Vaults had that feeling as a rule, most times. They were seldom used, but always contained the lingering presence of humanity. A distant, decayed hint of cologne, perfume; the last, infinite echo of a footstep; the hint of minor, animal warmth long since cooled.
That was what comprised reality. What gave an old house its musk. An old leather its feel. In simplest terms, it was life’s effect on a thing.
But Saito’s vault wasn’t merely empty. It was sterile. It didn’t reverberate. It didn’t smell. It didn’t echo. It didn’t linger or breathe. It was dead. Or rather, had never lived. It was just one more redundancy in a 2D system turned 3D. That’s how she knew it.
She found herself at the end of the hall, still awaiting Titus’ reply and knowing why he’d been silent. He didn’t want her getting dependent on him. They’d had sex. The relationship had changed. They hadn’t. She snapped back to her senses, alone but recomposed.
She found it then, another door. Expertly concealed to a human eye seeing a 2D plane, her HUD spotted it instantly. The wall panel rose imperceptibly but outside digital tolerance, decidedly out of place to the software in her HUD. In its adherence to remain innocuous, it sacrificed any further, external security.
Were the room beyond it not 3D, unlike the unliving, unbreathing vault, it might gone unnoticed. Even had the HUD missed it, Crystal knew she’d have sensed it eventually. Ultimately, this saved time. She looked about the door and scanned for any hidden method of entry. She slid her hands along its edges. They suddenly hissed, came loose, and slid into the wall to reveal the small, glass-walled entryway inside.
“Found something. Lab-like.”
“Worth a shot,” he said, tapping Saito’s phone as he squatted beside his unconscious body.
Crystal pushed forward through an inner glass door that sealed behind her. Decon fans spun-up and whirled gaseous air. She tensed up, too focused on the room beyond to notice. The sterile white made more sense now.
What didn’t was the thing lying in pieces on a steel table across the room.
The door to the lab-proper opened on something crossing an OR mid-surgery with a tech-workshop. The steel table, like a gurney, contained one-half a vaguely-human thing. It wasn’t, of course. Too much of it was open, exposed to the air; too much mechanical, robotic, to be human. All the same, Crystal couldn’t contain herself.

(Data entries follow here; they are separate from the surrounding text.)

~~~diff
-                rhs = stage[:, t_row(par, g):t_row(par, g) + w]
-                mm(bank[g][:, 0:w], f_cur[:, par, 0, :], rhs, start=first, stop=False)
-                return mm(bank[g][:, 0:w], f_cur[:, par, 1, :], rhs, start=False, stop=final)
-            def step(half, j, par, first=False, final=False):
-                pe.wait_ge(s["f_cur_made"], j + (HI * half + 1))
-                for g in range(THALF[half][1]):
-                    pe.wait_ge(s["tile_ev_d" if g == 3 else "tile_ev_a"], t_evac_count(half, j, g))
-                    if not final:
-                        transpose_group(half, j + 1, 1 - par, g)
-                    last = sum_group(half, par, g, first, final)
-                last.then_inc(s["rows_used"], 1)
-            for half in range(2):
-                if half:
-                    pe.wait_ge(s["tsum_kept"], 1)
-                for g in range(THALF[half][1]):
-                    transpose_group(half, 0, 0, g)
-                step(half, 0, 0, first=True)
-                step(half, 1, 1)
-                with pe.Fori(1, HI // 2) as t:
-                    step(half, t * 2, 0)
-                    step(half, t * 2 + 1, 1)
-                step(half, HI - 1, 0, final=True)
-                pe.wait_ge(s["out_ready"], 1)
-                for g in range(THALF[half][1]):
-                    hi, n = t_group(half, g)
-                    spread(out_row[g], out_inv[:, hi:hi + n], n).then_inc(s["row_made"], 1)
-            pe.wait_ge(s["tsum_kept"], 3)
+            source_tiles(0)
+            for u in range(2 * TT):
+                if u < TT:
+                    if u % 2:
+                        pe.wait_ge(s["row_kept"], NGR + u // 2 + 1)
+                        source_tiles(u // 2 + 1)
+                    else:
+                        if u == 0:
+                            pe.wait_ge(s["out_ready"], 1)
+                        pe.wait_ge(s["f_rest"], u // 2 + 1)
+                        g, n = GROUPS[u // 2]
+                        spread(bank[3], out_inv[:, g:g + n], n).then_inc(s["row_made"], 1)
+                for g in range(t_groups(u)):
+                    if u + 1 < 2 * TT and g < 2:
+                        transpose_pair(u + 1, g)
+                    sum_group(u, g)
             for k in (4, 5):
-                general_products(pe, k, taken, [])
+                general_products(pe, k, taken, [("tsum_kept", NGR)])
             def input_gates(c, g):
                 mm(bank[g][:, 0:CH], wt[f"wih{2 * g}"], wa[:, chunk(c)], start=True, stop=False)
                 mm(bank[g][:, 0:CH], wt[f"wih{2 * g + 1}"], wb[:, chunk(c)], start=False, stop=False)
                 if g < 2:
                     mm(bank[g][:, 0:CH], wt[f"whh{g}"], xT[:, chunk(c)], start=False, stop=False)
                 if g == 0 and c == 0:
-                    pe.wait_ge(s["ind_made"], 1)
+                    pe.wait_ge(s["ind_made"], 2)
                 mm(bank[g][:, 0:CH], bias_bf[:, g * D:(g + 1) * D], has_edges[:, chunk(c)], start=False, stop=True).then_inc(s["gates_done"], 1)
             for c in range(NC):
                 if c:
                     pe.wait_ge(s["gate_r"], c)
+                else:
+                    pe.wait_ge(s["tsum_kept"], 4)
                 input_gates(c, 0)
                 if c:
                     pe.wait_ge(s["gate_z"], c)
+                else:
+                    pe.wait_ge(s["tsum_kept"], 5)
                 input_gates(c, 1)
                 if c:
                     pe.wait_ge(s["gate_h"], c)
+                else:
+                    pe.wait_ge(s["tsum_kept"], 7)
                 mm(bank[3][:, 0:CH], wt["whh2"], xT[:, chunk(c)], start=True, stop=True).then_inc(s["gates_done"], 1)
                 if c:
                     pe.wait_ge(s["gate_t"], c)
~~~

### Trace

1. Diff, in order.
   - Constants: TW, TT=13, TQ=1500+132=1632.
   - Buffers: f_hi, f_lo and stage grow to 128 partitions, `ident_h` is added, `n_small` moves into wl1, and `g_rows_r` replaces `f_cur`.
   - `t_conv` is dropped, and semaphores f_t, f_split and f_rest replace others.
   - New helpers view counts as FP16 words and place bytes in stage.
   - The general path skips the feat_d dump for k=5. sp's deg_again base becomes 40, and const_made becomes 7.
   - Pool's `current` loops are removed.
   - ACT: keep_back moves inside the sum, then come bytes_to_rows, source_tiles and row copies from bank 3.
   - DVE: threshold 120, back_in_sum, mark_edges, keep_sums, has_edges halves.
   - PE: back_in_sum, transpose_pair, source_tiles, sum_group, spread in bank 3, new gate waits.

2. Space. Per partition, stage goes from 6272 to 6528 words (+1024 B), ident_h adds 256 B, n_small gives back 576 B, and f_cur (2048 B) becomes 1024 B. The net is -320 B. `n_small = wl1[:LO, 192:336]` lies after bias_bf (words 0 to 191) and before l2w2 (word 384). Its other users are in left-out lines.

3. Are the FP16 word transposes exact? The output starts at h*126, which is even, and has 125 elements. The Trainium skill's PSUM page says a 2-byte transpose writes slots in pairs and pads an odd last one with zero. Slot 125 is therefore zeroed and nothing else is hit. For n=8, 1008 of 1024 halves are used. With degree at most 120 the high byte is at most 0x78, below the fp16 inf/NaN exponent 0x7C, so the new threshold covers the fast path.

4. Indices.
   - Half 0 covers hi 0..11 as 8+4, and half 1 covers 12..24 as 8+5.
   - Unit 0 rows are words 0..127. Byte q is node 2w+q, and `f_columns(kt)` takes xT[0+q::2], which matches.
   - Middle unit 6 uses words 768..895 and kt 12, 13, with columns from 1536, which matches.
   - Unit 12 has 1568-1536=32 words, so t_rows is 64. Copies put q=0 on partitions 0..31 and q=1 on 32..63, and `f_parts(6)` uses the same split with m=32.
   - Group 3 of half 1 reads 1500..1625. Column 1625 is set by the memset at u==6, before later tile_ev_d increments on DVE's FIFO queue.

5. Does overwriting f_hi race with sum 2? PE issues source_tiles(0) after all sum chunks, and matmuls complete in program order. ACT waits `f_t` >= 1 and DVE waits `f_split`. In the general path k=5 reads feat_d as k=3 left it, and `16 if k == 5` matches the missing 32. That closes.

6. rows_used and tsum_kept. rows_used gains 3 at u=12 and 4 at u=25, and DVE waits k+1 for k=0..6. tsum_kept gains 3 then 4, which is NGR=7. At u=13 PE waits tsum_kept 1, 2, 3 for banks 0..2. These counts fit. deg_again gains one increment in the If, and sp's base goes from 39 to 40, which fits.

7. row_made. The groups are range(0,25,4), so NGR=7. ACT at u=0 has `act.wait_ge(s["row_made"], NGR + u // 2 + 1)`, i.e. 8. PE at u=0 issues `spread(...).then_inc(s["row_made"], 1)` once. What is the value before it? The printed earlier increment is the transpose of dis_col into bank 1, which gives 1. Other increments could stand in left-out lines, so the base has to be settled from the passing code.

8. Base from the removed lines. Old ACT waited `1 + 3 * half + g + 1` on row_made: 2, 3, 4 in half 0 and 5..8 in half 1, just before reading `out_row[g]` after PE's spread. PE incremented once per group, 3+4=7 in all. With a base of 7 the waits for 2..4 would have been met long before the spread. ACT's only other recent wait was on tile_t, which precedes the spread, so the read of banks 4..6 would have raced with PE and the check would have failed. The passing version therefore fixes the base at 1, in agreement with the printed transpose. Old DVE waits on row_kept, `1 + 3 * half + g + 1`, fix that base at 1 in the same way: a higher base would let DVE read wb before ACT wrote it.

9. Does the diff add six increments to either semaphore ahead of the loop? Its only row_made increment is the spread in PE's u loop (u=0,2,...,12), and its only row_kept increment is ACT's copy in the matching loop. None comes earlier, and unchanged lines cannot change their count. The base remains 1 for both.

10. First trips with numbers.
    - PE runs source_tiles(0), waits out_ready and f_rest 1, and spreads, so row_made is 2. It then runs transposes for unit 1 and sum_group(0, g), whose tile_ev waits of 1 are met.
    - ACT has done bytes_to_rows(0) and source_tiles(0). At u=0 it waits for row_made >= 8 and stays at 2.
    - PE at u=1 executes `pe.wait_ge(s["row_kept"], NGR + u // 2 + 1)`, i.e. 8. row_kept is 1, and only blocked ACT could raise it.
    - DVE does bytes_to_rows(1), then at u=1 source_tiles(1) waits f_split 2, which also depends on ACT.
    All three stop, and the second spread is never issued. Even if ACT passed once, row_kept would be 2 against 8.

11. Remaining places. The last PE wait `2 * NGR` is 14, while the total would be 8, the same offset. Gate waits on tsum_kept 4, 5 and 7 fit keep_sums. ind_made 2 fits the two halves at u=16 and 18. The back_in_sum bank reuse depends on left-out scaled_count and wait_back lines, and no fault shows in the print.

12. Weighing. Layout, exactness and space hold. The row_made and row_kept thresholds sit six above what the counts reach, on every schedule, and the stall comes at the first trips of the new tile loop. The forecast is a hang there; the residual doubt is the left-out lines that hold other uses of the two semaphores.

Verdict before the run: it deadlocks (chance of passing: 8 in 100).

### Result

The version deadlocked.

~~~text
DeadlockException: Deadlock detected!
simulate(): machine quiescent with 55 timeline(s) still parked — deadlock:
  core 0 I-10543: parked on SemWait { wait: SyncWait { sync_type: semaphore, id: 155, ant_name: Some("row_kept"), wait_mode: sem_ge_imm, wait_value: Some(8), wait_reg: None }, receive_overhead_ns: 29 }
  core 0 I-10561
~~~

“Jesus Christ,” She breathed, eyeing the craftsmanship of the micro-joints beneath a hand. “It’s like Blade Runner in here.”
“Cee, stay focused,” he instructed. “The drive.”
Crystal swallowed, giving the creation one last, awe-inspiring look before turning for a nearby table and a computer there. Contrary to Titus’ expectations, it was not concealed. Even further contrary to Crystal’s expectations, it was also not protected in any way worthy of what likely resided within.
With a quick, few applications of her cordless driver and deft fingers, she worked the small SSDs from the computer and server cases and pocketed them. After one, last look of eerie sorority at the half-assembled creature, she hurried out and toward the stairs.
She started up, triggering an automated protocol that opened the staircase again. Top-side, Titus was stuffing Saito into his driver-less Continental, its scenic-route re-programmed. He shut the door, and it started away for the other side of town. Between that and the drugs, they’d have more than enough time to pack up and get out before anything was discovered.
The pair started through the rain to pack-up their hideaway together.